Jika sekedar membandingkan akar olok-olokannya, istilah ‘cebong' tentu dapat disandingkan dengan ‘Tory' dan ‘Whigs'. Namun, ‘cebong' belum menjadi label politik sepenuhnya. Jokowi belum mengindahkan, dan pendukungnya belum berhasrat mengadopsinya sebagai identitas, walau tokoh-tokoh oposan utama seperti Amien Rais sudah berkali-kali melontarkan kata ‘cebong' dalam beberapa pidatonya untuk menyerang kubu Jokowisecara kolektif.
Meskipun begitu, saya memperhatikan label ‘cebong' tersebut mulai diakui (kadang dengan bangga) oleh pendukung-pendukung Jokowi di Twitter secara perseorangan (seperti si teman tersebut). Sebabnya, karena menjelang 2019 semakin banyak hasil-hasil kerja pembangunan pemerintahan Jokowi yang rampung, ditambah serangkaian skenario-skenario pencitraan membumi yang menggugah tentunya.

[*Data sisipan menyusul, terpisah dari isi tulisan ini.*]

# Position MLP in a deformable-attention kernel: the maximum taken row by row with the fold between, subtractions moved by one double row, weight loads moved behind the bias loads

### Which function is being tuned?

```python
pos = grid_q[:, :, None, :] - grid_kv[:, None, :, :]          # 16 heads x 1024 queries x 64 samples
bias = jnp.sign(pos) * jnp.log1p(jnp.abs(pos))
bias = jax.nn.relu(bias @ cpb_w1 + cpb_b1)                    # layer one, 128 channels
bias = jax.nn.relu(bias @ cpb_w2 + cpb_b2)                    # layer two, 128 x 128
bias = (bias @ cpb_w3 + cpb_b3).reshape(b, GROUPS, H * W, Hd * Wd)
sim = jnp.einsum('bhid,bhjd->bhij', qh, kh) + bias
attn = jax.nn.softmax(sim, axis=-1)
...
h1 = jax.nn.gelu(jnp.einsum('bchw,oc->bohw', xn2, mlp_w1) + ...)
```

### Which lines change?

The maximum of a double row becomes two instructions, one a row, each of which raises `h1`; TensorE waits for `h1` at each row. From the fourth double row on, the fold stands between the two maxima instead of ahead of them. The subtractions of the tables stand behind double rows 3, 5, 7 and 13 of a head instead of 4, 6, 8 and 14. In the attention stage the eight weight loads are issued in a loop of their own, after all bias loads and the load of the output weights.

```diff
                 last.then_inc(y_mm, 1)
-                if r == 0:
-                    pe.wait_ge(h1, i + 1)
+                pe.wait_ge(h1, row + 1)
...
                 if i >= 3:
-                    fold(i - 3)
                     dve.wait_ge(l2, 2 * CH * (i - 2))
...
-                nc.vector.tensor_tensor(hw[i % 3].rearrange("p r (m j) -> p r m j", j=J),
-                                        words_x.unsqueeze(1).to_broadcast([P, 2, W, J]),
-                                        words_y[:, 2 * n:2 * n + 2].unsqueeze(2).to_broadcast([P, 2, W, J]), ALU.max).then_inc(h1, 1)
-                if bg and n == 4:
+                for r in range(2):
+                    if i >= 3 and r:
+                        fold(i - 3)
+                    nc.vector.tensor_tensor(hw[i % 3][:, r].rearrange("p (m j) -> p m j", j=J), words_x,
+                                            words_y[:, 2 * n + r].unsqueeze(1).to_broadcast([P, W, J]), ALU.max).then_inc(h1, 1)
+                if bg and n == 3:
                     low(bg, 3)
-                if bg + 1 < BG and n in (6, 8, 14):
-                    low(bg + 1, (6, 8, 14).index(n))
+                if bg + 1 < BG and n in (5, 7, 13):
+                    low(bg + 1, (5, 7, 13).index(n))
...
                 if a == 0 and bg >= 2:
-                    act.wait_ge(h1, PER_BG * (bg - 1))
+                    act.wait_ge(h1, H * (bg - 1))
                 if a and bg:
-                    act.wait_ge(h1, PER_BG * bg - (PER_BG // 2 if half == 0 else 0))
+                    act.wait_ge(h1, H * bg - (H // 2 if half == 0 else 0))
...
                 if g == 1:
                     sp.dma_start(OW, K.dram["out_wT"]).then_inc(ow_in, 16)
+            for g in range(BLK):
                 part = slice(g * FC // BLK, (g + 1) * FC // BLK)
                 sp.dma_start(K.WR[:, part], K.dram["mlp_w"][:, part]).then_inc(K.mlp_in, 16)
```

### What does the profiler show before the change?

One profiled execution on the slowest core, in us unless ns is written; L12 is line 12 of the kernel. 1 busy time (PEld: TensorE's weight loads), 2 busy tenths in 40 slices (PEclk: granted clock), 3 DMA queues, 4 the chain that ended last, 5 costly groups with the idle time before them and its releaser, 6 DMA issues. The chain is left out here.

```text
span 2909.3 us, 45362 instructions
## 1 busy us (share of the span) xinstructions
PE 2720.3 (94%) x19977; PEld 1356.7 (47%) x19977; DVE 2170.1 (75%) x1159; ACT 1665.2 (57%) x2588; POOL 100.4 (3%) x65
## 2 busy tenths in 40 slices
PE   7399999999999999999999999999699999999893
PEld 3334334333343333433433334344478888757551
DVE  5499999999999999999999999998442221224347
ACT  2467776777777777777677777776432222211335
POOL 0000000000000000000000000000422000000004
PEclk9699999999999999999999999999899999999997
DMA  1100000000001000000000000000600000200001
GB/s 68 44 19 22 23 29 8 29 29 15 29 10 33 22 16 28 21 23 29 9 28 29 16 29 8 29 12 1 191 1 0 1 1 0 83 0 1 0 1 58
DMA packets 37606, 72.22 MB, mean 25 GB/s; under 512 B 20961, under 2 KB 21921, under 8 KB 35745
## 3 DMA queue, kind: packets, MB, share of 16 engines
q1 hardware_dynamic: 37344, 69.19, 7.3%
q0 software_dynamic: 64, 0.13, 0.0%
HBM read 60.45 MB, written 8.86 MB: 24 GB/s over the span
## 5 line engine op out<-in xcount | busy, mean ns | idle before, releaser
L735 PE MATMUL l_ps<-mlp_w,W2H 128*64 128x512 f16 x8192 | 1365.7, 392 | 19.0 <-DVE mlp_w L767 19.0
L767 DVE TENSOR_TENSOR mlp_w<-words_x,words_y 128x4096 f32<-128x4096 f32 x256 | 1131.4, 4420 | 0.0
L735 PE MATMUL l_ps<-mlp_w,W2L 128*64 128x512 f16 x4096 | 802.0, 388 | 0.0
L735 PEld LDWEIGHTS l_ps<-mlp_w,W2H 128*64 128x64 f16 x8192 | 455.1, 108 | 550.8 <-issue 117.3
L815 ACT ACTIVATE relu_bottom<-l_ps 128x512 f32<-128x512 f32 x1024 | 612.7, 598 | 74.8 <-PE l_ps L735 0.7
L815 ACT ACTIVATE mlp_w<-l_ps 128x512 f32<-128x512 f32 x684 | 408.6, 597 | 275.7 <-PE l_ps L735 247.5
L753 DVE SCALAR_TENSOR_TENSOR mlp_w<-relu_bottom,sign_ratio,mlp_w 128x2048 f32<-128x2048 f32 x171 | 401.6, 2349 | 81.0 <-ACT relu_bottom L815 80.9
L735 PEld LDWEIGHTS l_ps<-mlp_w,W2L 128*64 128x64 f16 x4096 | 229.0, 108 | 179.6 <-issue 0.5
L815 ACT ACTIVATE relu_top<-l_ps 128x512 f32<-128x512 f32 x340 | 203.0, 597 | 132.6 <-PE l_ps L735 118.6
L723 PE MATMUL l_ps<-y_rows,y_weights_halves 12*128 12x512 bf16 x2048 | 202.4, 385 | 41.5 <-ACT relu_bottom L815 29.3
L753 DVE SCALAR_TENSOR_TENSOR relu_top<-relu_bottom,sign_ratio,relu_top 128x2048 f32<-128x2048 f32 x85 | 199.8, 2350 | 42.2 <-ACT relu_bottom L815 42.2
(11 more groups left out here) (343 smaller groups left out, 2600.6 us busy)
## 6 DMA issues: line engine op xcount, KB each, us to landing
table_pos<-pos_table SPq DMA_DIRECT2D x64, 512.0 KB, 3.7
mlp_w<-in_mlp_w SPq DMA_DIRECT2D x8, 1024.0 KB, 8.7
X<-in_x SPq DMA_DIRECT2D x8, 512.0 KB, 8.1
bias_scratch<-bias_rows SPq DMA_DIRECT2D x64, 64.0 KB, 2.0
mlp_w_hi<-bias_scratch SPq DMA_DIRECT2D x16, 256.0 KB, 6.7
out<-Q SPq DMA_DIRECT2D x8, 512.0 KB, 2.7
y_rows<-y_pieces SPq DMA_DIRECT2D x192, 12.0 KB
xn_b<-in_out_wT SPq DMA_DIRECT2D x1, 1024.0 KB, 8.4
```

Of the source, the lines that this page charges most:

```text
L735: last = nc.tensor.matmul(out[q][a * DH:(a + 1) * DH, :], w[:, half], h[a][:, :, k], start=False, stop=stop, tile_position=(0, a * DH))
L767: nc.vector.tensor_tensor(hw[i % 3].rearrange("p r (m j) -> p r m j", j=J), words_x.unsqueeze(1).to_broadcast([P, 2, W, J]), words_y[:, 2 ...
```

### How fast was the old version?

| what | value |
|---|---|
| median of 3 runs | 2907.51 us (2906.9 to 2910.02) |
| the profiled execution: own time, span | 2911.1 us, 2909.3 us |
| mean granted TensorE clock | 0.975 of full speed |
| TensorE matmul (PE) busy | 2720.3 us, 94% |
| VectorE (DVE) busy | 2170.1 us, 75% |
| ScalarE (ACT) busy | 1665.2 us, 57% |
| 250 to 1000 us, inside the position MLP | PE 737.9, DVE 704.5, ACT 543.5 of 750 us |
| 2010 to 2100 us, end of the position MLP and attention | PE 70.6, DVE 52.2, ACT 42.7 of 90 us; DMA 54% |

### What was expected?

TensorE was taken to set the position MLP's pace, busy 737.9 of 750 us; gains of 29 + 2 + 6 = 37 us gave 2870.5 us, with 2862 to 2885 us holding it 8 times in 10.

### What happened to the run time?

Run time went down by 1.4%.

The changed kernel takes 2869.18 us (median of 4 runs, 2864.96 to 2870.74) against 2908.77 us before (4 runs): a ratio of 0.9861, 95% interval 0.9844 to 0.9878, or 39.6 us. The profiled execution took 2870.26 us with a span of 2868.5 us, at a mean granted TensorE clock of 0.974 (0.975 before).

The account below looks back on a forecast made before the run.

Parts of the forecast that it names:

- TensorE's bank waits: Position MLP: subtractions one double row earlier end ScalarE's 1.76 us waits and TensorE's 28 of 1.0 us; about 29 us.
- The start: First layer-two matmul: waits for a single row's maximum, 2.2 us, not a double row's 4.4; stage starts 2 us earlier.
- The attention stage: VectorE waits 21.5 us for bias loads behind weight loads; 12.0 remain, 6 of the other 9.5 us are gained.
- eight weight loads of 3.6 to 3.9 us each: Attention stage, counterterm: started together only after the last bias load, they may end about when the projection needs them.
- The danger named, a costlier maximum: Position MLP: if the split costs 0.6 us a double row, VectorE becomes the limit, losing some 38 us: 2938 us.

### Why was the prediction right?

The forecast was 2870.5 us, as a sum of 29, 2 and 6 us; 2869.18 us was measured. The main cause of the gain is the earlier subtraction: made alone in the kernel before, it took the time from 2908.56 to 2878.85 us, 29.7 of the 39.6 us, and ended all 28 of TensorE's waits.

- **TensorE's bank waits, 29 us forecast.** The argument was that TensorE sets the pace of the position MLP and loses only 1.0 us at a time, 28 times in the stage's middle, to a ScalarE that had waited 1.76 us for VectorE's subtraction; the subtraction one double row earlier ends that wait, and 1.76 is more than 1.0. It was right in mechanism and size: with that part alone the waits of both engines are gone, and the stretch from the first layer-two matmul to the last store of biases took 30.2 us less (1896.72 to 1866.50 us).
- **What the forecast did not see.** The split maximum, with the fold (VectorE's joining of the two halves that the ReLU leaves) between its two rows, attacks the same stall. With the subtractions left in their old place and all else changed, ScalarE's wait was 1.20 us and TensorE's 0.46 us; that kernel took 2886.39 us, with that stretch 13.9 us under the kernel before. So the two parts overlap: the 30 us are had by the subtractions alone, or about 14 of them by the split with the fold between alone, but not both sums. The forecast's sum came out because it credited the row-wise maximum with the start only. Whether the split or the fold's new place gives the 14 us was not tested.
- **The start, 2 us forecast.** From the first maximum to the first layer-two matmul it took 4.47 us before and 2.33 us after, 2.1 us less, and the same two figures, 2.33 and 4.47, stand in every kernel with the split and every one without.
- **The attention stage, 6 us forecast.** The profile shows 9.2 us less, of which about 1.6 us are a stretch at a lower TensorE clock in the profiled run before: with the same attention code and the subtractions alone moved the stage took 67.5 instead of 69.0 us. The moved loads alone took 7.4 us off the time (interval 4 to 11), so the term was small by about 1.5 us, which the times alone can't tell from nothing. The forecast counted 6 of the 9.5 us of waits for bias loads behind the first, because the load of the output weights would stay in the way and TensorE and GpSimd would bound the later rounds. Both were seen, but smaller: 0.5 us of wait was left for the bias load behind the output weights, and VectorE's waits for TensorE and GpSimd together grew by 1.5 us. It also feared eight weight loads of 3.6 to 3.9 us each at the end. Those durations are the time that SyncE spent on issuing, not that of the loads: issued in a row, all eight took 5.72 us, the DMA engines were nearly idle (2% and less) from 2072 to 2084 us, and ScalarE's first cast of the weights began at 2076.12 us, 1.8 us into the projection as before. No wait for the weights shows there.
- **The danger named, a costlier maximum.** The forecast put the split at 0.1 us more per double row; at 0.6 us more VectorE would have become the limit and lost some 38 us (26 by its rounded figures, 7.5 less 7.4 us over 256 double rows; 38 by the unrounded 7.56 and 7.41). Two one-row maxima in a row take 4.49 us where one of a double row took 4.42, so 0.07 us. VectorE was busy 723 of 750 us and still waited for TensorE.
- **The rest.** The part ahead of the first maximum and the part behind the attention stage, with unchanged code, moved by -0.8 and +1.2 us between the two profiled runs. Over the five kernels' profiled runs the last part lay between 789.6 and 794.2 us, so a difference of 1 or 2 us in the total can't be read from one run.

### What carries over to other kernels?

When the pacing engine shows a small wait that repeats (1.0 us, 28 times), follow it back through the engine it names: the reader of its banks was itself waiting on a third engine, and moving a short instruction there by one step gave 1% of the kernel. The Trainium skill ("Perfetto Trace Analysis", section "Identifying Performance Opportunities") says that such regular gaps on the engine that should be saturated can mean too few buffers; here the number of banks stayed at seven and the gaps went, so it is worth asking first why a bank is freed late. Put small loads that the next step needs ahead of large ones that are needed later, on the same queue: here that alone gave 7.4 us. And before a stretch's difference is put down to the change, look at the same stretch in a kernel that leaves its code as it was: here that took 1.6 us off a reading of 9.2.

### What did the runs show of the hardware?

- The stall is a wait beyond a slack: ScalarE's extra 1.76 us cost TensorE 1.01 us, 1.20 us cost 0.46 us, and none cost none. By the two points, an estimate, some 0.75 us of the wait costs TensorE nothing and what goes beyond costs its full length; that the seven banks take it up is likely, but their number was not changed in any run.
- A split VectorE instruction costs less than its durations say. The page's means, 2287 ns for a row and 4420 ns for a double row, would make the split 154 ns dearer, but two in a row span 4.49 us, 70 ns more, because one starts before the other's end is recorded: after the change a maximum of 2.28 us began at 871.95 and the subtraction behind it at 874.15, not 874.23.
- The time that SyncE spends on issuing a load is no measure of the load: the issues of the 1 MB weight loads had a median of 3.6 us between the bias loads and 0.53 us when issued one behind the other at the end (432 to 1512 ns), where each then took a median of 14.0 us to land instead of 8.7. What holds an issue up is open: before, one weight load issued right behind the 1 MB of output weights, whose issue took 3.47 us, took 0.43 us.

Politik yang Mengena Perasaan
Pun jika ‘Cebong' menjadi gerakan politik yang berpusat murni pada Jokowi, saya bisa mengira-ngira kemungkinan corak politiknya. Pertama, alirannya sayap tengah. Kedua, mentalitas politiknya menjunjung kemudaan dan pembaharuan. Ketiga, Jokowi melahirkan trah baru yang tidak terikat dengan nostalgia terhadap pemimpin-pemimpin masa lalu (seperti PDI-P dengan Sukarno), organisasi-organisasi masyarakat (PAN-Muhammadiyah, PKB-NU), atau terkoneksi dengan elit-elit Orde Baru (Prabowo-Gerindra, Wiranto-Hanura).
Hanya saja, penjabaran di atas masih sebuah proyeksi liar yang terinspirasi dari pengamatan sejarah, atau, mengutip hal yang kerap diributkan belakangan ini, masih fiksi karena imajinatif. Menarik ditunggu apakah Jokowi berkenan menginsitusikan warisan politiknya dan mempolitisasi istilah ‘cebong' sebagaimana ‘Tory' dan ‘Whigs' setelah ia menuntaskan masa jabatannya kelak. Jika memang terjadi, tentu akan menjadi fenomena baru dalam dinamika politik Indonesia.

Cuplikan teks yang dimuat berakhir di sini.